XXII. EXTRAIT D'UNE DÉPÊCHE DU COMTE DE BRÜHL AU SIEUR FUNCK, DU 1er DÉCEMBRE 1754. TRADUIT.
Je ne saurais vous cacher un avis qui m'est parvenu, touchant un nouveau dessein du roi de Prusse pour faciliter ses vues d'agrandissement. On sait que ce prince travaille depuis longtemps à entraîner les deux cours de Suède et de Danemark dans ses intérêts. La tentative qu'il en a faite en Danemark, à l'occasion de la prolongation du traité de subsides entre cette cour et celle de France, ne lui ayant pas réussi, il pense à d'autres moyens de gagner la cour de Copenhague.
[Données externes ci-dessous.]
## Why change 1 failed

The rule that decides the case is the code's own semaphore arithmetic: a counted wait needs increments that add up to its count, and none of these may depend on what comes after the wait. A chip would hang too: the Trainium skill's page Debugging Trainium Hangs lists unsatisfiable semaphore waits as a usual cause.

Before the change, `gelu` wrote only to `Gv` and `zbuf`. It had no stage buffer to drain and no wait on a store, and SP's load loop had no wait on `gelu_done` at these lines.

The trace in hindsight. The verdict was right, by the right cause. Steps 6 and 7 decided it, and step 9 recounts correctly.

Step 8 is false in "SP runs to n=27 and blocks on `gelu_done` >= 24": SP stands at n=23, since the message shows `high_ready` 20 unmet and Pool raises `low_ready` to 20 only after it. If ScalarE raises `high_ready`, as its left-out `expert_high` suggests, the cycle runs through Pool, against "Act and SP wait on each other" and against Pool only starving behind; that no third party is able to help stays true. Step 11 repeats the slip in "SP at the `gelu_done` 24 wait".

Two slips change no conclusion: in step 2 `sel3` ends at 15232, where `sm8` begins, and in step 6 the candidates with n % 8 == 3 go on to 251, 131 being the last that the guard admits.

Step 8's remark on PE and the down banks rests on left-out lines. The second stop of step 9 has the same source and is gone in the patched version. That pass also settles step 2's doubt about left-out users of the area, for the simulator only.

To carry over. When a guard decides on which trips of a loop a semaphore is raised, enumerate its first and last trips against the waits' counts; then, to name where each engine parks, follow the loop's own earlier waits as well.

La naissance du jeune grand-duc de Russie doit lui avoir paru une occasion favorable pour parvenir à ce but. Car, comme il s'imagine qu'après cet événement, qui affermit la succession dans le duché de Holstein, la négociation touchant l'échange de ce duché contre la comté d'Oldenbourg deviendra plus difficile, et que la cour de Danemark sera fort fâchée de renoncer à un arrondissement si désiré, on prétend qu'il a fait proposer un autre plan à la cour de Danemark pour réussir dans ses vues. On n'a pas encore pu approfondir en quoi consiste ce plan, de quelle façon il a promis de le seconder, s'il vise même à des moyens violents, et ce qu'il se veut stipuler en retour; cependant mes avis font conjecturer que dans ce projet on n'aura pas oublié le prétexte de la religion grecque, que le grand-duc a embrassée et qui n'est pas une des religions tolérées dans l'Empire, et qu'on se flatte d'y mêler par ce moyen l'Empire et les garants de la paix de Westphalie.